WEB 3780 - Evans Conference Room, 2:00 pm

Speaker: Hema Sulkar. Advisor: Dr. Heath Henninger


Abstract:

The reverse total shoulder arthroplasty (rTSA) is a joint replacement surgery where the ball and socket components of the joint are "reversed". The unique design allows the deltoid muscle to provide mobility and stability in presence of a compromised rotator cuff. rTSA was originally recommended for patients with rotator cuff tears and arthritis presenting with pain and sever loss of range of motion (ROM). Since FDA approval in 2003, utilization of rTSA is growing accounting to expansion of indications, aging population and use in younger patients (as young as 34). While other outcomes are generally positive, ROM outcomes are highly variable. Increases in abduction by 30 degrees to 180 degrees and changes in external rotation from loss (-60 degrees) to full recovery (90 degrees) have been reported. The causes of such high variability in outcomes are unclear. Recovery dependent kinematics leading up to maximum ROM plateau (first year after surgery) have not been studied. Additionally, reported increases in scapular motion contributions post-operatively beyond 2 years compared to healthy individuals indicate a shift from normal scapular kinematics. The effects of contributions from musculoskeletal adaptations and rTSA implant design and the progression of these changes during early recovery are unknown.

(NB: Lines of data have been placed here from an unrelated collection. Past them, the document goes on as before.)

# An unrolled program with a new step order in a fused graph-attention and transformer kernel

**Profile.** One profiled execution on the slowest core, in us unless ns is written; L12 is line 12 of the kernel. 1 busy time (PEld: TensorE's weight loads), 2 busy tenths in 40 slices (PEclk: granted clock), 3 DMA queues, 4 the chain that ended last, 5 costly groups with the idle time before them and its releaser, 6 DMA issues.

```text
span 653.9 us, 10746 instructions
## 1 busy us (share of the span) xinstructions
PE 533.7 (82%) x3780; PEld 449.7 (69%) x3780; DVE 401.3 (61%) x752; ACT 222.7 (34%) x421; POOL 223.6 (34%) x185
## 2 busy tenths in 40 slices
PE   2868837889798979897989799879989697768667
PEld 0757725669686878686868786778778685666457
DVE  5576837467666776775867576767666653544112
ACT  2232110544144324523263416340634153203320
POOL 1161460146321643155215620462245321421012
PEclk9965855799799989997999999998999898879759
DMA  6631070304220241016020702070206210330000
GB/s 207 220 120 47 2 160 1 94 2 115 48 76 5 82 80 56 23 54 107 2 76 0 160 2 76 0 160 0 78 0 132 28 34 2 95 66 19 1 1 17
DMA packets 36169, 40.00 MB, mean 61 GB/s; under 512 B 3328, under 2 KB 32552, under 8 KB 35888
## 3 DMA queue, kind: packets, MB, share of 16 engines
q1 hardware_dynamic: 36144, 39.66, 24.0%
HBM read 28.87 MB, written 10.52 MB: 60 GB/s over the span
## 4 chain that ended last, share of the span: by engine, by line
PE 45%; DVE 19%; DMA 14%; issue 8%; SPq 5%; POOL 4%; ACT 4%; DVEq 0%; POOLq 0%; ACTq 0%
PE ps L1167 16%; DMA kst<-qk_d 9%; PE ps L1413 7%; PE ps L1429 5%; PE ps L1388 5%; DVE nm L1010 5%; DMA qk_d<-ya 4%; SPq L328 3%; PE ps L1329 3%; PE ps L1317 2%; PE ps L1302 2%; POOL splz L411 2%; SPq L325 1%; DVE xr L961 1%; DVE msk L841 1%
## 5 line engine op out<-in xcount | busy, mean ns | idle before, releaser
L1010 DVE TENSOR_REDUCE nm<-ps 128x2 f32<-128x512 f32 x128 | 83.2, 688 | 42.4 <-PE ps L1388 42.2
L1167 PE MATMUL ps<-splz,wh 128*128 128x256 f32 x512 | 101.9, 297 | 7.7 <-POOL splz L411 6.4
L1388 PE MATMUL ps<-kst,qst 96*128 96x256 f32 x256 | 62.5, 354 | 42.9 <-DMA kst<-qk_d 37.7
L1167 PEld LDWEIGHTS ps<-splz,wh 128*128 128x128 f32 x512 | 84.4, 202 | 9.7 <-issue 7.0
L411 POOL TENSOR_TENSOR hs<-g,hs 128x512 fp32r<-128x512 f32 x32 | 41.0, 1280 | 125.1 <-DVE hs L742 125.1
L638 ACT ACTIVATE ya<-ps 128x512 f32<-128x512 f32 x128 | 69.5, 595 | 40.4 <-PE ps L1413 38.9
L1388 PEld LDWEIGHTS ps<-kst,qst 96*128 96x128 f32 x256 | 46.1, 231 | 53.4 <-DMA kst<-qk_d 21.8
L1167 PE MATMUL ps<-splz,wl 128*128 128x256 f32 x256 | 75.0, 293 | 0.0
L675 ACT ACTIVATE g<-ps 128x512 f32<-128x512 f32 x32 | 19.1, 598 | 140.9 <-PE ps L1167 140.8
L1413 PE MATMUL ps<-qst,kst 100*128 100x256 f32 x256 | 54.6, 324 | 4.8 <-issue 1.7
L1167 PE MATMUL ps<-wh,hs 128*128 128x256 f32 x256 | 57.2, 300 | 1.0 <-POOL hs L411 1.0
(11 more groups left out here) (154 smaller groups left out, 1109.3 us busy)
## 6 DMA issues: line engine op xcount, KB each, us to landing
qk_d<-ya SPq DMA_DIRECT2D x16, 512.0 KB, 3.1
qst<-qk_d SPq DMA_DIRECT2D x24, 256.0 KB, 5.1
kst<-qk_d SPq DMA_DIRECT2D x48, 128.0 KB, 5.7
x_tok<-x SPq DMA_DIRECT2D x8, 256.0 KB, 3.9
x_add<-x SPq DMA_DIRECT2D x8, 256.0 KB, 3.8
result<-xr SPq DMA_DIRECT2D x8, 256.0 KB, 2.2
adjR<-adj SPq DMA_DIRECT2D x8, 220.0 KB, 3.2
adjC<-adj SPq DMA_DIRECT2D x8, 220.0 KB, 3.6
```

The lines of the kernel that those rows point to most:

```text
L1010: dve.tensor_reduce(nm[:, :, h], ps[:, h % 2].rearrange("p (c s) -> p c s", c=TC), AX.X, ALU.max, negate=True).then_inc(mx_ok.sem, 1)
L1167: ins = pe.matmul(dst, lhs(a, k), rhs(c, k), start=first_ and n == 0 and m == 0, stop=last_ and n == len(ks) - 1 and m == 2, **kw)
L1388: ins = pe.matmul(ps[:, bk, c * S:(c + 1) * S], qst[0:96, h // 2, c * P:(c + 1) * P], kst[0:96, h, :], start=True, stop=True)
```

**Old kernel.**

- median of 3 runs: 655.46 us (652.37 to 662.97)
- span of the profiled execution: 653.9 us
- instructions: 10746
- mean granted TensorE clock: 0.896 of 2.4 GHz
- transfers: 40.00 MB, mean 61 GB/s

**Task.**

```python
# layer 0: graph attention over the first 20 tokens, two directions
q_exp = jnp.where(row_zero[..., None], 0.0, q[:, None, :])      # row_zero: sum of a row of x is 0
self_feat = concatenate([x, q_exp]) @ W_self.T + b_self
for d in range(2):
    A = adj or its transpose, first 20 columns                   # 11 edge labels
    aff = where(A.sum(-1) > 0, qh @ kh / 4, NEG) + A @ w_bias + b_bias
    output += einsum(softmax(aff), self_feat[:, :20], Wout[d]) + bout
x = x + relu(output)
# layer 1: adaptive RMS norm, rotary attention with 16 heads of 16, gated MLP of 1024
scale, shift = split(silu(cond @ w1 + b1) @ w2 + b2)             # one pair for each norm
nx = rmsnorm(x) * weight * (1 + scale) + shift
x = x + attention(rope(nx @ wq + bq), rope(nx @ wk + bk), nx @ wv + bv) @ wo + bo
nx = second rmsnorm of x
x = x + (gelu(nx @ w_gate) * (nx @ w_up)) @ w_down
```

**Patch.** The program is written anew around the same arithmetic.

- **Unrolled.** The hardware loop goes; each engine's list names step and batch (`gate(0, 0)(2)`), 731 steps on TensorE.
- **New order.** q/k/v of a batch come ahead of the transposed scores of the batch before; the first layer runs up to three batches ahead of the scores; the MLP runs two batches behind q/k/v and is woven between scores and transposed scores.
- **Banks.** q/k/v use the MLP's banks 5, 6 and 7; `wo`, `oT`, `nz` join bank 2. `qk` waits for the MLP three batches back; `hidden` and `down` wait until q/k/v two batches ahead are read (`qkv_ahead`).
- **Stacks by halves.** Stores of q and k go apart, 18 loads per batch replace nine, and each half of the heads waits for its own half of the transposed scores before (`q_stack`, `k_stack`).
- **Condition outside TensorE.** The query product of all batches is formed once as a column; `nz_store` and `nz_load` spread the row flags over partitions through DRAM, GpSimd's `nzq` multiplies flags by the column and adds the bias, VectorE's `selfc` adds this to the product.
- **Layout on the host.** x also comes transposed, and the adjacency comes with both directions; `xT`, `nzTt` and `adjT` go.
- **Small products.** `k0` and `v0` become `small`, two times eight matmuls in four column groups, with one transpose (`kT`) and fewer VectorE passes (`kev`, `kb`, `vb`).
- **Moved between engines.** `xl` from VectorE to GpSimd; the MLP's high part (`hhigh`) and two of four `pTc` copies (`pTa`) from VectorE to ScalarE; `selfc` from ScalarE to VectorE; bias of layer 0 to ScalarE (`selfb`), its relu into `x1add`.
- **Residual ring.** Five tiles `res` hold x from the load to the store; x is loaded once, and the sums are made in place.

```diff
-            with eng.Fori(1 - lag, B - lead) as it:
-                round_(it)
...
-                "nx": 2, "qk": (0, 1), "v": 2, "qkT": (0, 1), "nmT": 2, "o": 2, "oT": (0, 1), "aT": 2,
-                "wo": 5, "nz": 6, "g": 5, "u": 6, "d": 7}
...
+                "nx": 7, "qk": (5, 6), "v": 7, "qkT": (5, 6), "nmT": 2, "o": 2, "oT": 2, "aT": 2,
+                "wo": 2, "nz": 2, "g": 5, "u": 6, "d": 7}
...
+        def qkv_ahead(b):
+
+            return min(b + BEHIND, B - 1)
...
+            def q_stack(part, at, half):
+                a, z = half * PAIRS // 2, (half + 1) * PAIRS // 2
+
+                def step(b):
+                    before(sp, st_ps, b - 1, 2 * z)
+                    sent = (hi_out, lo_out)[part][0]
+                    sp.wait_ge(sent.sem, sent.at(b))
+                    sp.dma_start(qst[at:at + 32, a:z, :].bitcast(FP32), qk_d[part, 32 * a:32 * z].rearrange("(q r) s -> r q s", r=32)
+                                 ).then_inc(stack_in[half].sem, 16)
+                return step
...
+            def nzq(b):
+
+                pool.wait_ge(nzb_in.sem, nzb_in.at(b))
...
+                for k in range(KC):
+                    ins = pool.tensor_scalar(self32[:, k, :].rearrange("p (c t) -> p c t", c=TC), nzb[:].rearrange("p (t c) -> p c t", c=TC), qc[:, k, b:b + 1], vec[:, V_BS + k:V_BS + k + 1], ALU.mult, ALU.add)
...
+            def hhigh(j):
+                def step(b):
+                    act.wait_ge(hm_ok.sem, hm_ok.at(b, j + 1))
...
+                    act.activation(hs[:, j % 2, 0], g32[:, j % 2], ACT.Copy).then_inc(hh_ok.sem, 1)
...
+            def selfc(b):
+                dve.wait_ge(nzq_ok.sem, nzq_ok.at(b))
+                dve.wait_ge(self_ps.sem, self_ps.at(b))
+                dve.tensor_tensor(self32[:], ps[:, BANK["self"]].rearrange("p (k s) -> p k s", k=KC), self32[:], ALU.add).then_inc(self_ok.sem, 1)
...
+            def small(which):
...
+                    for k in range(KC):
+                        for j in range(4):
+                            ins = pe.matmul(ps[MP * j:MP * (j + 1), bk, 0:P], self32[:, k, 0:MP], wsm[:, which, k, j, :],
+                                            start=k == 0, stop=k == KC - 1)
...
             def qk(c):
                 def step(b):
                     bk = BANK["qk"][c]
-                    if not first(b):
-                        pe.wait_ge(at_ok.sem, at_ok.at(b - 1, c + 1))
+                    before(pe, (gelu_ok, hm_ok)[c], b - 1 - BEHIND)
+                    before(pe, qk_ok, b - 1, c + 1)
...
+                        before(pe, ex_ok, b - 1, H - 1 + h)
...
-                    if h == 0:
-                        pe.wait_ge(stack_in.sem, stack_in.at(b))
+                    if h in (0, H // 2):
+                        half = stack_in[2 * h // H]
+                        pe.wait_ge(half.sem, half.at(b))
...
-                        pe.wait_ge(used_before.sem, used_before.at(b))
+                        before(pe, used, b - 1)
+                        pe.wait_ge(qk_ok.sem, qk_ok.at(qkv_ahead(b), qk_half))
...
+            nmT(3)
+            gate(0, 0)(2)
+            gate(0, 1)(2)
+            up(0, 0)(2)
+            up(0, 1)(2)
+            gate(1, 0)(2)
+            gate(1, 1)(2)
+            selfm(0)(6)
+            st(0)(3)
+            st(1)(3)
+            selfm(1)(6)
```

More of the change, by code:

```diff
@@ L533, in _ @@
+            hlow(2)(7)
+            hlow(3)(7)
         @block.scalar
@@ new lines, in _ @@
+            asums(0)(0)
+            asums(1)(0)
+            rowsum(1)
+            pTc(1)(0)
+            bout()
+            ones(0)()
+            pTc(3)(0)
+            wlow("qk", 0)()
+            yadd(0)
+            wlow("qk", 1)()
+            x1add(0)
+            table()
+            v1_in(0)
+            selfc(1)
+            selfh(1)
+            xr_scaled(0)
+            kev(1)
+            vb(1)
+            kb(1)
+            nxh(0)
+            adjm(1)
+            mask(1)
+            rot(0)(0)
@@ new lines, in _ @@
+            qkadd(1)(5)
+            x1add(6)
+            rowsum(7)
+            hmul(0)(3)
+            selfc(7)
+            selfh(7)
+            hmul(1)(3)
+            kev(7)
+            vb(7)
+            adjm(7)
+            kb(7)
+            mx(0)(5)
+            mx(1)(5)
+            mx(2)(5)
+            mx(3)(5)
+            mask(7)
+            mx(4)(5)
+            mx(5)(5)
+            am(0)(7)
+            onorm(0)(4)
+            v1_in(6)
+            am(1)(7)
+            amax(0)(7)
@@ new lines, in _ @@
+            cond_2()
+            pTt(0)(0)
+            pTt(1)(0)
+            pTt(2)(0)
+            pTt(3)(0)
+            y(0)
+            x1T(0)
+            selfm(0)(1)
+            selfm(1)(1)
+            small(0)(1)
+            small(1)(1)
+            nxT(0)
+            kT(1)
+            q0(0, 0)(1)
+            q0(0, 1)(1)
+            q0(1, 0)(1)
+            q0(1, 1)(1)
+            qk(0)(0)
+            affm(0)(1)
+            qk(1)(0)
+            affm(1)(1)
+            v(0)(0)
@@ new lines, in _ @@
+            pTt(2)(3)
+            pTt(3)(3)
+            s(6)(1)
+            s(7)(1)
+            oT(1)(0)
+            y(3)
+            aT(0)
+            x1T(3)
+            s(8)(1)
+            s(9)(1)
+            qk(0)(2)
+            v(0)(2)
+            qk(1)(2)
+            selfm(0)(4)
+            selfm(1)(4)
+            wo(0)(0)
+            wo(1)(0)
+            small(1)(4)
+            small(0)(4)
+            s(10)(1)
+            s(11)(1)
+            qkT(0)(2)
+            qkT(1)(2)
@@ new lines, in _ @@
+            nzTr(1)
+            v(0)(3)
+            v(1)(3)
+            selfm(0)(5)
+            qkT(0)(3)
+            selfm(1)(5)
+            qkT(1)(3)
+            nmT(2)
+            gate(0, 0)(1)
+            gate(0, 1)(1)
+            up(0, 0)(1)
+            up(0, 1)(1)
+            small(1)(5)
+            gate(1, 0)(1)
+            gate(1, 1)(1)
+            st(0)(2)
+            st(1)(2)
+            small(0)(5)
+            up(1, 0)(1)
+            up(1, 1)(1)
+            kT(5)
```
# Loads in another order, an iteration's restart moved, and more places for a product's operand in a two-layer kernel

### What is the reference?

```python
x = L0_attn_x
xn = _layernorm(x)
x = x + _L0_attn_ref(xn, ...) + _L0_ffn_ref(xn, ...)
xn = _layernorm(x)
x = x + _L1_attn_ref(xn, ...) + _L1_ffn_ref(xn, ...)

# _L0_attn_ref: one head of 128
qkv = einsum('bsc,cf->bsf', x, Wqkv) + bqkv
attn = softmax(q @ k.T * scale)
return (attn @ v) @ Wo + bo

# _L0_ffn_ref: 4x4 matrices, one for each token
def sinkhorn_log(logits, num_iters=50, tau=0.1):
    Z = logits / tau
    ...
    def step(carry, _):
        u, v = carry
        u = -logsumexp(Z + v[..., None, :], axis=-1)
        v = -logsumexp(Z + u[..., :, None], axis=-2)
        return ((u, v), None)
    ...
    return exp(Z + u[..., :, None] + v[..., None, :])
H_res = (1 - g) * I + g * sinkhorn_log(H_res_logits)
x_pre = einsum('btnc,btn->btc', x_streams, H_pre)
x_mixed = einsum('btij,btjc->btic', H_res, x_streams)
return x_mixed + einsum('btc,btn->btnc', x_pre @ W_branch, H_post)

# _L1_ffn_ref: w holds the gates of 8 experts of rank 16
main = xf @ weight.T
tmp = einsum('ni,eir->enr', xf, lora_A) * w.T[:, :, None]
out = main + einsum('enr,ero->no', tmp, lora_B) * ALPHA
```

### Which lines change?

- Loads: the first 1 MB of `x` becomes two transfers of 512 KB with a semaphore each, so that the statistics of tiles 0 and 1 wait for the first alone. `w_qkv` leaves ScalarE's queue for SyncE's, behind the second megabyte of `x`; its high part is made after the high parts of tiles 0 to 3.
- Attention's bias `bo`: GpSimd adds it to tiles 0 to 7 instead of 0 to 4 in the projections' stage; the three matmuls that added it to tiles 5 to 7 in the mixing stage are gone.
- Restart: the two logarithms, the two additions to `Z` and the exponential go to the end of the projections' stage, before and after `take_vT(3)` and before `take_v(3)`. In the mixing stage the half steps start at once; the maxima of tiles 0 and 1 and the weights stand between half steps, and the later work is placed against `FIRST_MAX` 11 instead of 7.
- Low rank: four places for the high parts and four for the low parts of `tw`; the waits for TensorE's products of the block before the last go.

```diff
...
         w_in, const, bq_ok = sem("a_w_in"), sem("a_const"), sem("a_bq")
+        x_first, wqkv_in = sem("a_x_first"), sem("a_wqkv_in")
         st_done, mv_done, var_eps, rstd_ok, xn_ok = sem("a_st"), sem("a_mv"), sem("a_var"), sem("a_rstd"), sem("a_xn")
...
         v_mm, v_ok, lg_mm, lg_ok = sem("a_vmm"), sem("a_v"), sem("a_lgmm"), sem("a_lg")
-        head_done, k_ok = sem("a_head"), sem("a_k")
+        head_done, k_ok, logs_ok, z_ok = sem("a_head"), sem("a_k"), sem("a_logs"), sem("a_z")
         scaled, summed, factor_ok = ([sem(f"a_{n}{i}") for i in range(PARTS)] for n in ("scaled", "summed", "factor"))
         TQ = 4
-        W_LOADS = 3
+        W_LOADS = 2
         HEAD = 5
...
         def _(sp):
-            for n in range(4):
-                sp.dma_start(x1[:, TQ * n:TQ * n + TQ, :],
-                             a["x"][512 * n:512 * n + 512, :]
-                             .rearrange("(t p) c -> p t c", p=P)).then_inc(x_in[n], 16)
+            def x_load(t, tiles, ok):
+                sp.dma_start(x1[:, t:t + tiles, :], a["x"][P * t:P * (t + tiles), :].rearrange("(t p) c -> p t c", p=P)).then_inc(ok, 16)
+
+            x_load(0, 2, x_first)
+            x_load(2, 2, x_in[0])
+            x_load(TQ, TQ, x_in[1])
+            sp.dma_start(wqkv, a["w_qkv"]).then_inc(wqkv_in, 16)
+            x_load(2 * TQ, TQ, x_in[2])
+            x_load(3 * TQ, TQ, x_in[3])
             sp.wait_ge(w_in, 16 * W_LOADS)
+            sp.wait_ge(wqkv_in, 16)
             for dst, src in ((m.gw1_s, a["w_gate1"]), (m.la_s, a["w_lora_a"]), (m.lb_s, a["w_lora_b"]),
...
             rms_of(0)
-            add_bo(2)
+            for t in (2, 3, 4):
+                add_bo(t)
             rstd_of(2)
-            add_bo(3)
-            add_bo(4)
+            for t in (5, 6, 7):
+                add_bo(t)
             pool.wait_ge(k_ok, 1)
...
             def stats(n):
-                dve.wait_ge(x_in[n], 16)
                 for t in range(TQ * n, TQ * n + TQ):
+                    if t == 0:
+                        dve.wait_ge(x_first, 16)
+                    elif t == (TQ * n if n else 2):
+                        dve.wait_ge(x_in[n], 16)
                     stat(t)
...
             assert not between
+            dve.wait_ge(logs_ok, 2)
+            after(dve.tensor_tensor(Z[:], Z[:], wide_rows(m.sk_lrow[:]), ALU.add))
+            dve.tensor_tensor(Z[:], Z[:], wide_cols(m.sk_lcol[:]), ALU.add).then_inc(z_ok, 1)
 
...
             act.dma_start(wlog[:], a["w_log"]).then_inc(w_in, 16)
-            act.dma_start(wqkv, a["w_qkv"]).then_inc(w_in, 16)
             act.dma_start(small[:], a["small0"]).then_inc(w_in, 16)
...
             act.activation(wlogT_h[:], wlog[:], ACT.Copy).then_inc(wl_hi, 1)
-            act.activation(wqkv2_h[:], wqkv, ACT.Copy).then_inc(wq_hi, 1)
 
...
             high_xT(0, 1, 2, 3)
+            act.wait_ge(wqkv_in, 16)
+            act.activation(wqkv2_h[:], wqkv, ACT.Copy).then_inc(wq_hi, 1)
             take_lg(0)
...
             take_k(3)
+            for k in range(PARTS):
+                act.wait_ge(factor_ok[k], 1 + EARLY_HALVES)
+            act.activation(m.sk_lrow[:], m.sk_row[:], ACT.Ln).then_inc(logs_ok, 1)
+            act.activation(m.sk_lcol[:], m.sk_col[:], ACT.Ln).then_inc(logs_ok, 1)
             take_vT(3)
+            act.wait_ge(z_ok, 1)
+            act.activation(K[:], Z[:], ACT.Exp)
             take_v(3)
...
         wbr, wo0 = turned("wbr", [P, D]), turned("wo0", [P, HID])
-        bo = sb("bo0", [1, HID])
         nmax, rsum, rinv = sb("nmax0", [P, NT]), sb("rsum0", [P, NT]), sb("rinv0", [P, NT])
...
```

We will use in vivo and in vitro approaches to increase understanding of effects of the non-anatomic intervention. To study the changes in vivo, we will measure longitudinal 3D kinematics of rTSA patients from pre-operative to 1-year post-operative. This will allow us to study progression of anatomical adaptations during early recovery and their influence on ROM. We predict that increased scapular contributions are largest post-operatively and decrease as recovery progresses. To separately analyze effects of musculoskeletal adaptations and rTSA surgery, we will simulate human motions in vitro using a biomechanical simulator. We will develop and validate a dynamic scapula shoulder simulator that will allow recreation of human motions with accurate humerus to scapula relationships. We predict that the altered motion kinematics resulting from musculoskeletal adaptations after rTSA will cause a greater increase in intrinsic shoulder muscle force efficacy compared to the rTSA implant. Findings from this research will improve understanding of the effects of the non-anatomic intervention on structural and functional changes in the shoulder joint. In the future, this information could refine physical therapy and rehabilitation protocols to provide targeted treatment to rTSA patients.